Though we have not assessed initiation and persistence in this study, Fig. 1 shows that about 12% of the participants had no prescriptions dispensed for each of these medication groups throughout the whole follow-up window from 2004 until they attended Tromsø 7, indicating that they either never had such medications prescribed, or that they never initiated treatment. Of those who had been dispensed prescriptions for either of the medication groups, 15% discontinued antihypertensive treatment or LLDs and 13% discontinued ASA before attending Tromsø 7. The proportion of participants discontinuing treatment is lower than what has been found in previous Nordic studies [30, 37, 38], indicating that our study population does have good persistence. However, those who discontinue or do not initiate treatment might have an even higher risk of new coronary events. It should be further investigated how to identify these patient groups and assessed whether a closer treatment follow-up is warranted.

Strengths and limitations

A strength of this study was the use of two reliable data sources; the Tromsø Study, a reliable population-based data source with high attendance rate, where measurements of blood pressure and cholesterol were performed by trained personnel using standardized procedures and instruments, and NorPD, which includes information about all dispensings from Norwegian pharmacies.
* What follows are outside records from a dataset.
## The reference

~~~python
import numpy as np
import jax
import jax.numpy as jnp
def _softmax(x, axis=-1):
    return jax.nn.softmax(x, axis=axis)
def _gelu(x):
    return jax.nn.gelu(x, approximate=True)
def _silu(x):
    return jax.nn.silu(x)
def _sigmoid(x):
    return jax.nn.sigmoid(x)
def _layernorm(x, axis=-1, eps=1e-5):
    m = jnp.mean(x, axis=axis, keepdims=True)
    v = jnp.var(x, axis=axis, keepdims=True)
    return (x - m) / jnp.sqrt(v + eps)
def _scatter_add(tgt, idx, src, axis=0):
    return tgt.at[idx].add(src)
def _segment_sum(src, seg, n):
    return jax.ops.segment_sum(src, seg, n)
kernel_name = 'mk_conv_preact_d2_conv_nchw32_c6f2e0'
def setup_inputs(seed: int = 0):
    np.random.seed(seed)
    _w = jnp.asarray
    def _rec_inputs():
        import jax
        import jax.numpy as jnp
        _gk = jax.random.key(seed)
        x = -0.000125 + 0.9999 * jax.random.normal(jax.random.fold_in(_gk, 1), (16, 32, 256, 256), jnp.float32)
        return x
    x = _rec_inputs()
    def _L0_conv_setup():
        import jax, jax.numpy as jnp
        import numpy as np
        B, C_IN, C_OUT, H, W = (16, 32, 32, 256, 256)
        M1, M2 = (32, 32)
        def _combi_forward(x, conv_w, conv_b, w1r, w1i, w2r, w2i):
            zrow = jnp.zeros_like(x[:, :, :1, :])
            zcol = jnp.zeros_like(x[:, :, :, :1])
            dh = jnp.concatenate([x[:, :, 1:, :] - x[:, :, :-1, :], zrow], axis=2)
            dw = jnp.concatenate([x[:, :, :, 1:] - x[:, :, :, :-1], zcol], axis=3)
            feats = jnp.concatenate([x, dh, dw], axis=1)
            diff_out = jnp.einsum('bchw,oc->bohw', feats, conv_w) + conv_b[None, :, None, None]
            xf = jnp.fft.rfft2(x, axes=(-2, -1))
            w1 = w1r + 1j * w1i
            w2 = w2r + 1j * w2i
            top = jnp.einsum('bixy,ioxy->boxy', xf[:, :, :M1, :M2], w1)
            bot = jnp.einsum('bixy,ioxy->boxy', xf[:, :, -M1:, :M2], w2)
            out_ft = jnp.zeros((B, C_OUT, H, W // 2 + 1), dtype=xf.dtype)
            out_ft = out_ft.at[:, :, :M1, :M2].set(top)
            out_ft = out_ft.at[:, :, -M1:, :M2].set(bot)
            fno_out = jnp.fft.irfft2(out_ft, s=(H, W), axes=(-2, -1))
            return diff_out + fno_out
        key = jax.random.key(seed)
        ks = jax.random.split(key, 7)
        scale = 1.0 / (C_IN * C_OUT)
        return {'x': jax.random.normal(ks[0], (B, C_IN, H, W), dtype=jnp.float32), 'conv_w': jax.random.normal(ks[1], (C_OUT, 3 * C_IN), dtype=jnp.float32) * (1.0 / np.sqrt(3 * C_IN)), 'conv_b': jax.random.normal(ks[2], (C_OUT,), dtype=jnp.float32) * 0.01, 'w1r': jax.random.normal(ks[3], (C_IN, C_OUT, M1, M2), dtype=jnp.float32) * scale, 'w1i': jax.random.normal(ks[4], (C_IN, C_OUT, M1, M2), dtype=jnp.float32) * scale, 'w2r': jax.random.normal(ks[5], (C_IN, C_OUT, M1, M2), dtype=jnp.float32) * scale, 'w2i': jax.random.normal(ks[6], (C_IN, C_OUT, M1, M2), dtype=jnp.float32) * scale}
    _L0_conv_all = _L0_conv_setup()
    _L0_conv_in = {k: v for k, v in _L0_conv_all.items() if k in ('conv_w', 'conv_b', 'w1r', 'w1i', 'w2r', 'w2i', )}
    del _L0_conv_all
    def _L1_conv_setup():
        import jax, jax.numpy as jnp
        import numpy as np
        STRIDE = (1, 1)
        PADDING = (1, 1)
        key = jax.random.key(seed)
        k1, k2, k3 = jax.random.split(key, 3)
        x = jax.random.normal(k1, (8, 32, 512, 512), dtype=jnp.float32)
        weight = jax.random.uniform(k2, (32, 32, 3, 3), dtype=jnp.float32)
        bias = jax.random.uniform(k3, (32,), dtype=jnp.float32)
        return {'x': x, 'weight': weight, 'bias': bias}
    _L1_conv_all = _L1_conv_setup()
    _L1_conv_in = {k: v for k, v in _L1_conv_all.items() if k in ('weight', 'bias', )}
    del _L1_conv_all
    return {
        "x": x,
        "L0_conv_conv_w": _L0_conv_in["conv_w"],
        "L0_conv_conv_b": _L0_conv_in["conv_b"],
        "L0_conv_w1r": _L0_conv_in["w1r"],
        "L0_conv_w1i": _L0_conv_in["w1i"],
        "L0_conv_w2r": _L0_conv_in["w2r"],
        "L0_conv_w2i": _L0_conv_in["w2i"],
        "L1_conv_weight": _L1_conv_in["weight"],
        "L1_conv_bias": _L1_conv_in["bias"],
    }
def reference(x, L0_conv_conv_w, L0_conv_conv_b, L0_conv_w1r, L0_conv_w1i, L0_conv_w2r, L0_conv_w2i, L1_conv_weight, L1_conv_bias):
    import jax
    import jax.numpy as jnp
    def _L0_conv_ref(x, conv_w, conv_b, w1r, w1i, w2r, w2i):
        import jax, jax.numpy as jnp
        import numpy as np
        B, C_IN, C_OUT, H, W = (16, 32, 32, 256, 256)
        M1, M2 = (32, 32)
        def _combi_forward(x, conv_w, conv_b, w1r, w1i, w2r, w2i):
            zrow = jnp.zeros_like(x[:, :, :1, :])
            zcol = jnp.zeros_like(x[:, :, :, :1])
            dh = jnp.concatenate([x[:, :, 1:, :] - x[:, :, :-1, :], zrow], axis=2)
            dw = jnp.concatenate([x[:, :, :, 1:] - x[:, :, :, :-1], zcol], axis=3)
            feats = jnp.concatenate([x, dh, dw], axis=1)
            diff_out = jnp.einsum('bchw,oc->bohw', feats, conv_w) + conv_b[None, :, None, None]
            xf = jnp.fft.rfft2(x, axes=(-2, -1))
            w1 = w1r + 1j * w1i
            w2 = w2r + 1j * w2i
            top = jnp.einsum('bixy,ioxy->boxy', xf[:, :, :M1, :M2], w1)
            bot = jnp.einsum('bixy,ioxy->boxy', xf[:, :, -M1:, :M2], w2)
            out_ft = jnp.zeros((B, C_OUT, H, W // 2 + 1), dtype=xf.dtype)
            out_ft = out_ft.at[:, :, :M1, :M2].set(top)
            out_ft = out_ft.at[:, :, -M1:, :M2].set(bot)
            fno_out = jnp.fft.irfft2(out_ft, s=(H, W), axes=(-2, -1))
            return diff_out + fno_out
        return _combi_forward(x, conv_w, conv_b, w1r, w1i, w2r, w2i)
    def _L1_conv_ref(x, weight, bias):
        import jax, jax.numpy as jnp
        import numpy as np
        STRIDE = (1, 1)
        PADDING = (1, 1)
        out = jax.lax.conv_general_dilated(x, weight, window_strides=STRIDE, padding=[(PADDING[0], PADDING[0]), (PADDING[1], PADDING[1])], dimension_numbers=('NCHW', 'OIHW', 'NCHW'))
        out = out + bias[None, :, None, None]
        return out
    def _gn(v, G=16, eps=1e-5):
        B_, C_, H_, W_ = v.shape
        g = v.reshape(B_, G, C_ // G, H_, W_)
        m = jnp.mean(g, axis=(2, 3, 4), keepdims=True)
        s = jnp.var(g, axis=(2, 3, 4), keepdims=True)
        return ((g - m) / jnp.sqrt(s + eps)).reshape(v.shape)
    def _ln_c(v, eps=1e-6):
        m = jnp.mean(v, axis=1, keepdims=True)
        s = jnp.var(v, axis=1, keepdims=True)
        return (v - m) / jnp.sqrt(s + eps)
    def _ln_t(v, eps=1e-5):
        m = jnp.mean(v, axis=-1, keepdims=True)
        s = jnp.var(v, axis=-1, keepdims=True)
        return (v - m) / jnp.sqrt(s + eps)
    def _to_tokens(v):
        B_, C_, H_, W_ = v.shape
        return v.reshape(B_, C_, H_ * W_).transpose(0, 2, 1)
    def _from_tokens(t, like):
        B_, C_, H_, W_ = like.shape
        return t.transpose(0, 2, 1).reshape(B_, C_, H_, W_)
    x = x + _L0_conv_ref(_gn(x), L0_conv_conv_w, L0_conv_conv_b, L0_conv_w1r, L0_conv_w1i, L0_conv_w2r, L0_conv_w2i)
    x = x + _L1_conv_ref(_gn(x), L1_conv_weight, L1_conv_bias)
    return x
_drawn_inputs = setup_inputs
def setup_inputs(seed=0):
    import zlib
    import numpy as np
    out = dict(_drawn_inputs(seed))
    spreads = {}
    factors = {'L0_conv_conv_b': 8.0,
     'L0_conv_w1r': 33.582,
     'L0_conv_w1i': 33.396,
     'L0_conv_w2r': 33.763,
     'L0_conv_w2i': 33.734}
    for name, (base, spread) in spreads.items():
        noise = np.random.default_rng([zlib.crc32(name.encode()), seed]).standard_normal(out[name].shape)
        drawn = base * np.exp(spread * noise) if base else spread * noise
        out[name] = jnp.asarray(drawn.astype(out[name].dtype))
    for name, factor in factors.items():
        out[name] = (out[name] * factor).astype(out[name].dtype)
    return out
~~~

Using a follow-up window from 2004, when NorPD was established, enabled us to capture as many days covered with medication supplies as possible in the observation window, and hence estimate how much medication the participants had available during the observation window. Furthermore, the medications studied herein are prescription-only medications; we should therefore have captured all medications available to the participants. However, as we did not have any information about potential hospital stays, and medications dispensed to patients in hospitals are not included in NorPD, this could potentially lead to a slight underestimation of PDC.

One limitation is that we did not have information about prescribed daily dose as this is not available in NorPD. We therefore assumed a daily dose of one dosage unit. As most medications used for secondary prevention of coronary heart disease are taken once daily this is a fair assumption, though some medications, particularly some antihypertensives, might have a higher daily dosage (units per day), and this would lead us to overestimate the PDC. However, a validation of the self-reported use of these medications in this population showed that a daily dose of one dosage unit a day was a more accurate assumption than one defined daily dose (DDD) a day, which would have been the alternative [27].
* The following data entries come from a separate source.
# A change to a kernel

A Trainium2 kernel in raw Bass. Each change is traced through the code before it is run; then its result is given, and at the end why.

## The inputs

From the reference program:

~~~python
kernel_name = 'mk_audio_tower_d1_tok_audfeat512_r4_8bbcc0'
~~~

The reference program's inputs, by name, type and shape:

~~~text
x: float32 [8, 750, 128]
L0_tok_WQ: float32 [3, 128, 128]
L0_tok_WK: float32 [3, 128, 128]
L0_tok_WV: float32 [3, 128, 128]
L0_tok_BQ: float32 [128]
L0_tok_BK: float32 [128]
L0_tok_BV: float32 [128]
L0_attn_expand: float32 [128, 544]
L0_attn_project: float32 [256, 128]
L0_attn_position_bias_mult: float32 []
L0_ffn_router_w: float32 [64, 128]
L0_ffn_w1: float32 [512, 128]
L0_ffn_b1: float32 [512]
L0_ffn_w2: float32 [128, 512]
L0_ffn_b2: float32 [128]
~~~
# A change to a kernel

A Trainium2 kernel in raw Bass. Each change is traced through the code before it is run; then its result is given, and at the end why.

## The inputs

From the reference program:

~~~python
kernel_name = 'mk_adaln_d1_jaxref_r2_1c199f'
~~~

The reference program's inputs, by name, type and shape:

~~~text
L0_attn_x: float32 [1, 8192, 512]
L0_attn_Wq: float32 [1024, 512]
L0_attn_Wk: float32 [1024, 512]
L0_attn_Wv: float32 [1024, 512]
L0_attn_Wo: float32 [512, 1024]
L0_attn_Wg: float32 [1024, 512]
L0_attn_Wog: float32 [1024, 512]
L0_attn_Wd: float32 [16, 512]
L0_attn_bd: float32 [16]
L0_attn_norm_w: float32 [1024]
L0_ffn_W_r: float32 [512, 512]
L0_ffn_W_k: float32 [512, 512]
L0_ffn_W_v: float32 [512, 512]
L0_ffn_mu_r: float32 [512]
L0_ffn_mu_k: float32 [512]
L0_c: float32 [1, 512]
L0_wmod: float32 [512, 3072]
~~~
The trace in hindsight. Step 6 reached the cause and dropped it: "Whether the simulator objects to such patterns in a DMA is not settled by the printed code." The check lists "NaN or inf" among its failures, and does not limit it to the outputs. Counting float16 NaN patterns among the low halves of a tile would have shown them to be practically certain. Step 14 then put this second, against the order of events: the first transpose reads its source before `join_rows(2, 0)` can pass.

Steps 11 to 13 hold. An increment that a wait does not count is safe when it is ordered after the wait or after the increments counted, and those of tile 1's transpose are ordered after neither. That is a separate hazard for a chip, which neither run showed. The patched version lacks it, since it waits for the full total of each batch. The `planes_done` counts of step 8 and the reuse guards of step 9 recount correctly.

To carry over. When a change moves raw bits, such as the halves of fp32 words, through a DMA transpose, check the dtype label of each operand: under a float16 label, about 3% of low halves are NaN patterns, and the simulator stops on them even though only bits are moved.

As in other studies evaluating refill adherence, we cannot determine that having had the medications dispensed actually means that they have been consumed by the participants. We can however be quite certain that these medications are considered in use by the participants, as previously shown in the validation study [27].

When measuring PDC for combination therapies for either antihypertensive or lipid-lowering treatment, we considered a day to be covered if the participants had at least one medication available. We could therefore not determine if the participants using combination therapies used all the antihypertensive drugs or LLDs prescribed, and this might have led us to overestimate the true adherence.
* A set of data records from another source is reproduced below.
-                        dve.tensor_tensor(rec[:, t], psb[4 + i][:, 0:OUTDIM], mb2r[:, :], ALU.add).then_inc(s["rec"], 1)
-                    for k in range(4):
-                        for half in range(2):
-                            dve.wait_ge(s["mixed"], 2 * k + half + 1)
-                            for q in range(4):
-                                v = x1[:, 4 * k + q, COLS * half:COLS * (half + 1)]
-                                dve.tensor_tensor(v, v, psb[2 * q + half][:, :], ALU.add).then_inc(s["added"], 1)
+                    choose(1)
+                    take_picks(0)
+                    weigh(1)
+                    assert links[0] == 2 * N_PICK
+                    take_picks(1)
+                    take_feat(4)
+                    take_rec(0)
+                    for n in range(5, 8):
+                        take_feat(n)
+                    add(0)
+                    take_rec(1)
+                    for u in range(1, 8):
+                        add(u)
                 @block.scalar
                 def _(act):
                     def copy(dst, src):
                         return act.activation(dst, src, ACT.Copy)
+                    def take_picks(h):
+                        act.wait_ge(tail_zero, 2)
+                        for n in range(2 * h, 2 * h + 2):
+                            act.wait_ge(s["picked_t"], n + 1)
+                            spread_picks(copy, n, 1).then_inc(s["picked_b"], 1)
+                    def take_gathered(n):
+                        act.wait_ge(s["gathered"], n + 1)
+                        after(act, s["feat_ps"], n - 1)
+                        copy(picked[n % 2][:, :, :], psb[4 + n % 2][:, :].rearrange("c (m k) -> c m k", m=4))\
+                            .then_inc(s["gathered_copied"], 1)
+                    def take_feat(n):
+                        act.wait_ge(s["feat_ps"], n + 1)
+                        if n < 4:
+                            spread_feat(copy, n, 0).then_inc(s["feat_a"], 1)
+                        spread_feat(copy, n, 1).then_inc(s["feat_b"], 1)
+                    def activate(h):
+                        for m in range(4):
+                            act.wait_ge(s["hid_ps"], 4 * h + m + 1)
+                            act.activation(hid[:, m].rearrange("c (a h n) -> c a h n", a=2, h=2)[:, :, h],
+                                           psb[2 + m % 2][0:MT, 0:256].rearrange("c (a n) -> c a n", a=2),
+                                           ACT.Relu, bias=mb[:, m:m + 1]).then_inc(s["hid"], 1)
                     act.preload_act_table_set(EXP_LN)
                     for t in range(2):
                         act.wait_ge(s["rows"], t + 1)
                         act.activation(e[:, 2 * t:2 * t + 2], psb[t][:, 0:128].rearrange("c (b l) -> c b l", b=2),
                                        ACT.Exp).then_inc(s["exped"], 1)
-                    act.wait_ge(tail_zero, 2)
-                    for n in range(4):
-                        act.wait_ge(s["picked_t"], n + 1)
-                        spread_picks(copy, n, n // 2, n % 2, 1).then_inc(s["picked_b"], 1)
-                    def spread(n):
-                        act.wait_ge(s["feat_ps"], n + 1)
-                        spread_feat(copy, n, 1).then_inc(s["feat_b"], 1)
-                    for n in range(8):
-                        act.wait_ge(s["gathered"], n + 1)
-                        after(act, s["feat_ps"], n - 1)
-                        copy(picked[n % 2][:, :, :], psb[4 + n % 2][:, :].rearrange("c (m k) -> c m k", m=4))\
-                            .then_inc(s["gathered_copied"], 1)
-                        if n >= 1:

Finally, and perhaps most importantly, the proportions of variance in LDL-cholesterol, and in systolic and diastolic blood pressure, explained by our models were low (4.2–9.9%), indicating that other factors also contribute to the observed variance. As this is an observational study, our results might also have been influenced by unmeasured confounders.

Conclusion

Adherence to lipid-lowering drugs, antihypertensive drugs, and acetylsalicylic acid among persons with coronary heart disease was high despite low achievement of treatment goals for blood pressure and LDL-cholesterol. Adherence to lipid-lowering drugs was significantly associated with lower LDL-cholesterol, while adherence to antihypertensive drugs was not significantly associated with either systolic or diastolic blood pressure. This suggests that these participants might not receive optimal medication treatment and that perhaps dosages or numbers or combinations of medications are insufficient. More research is needed to explore this.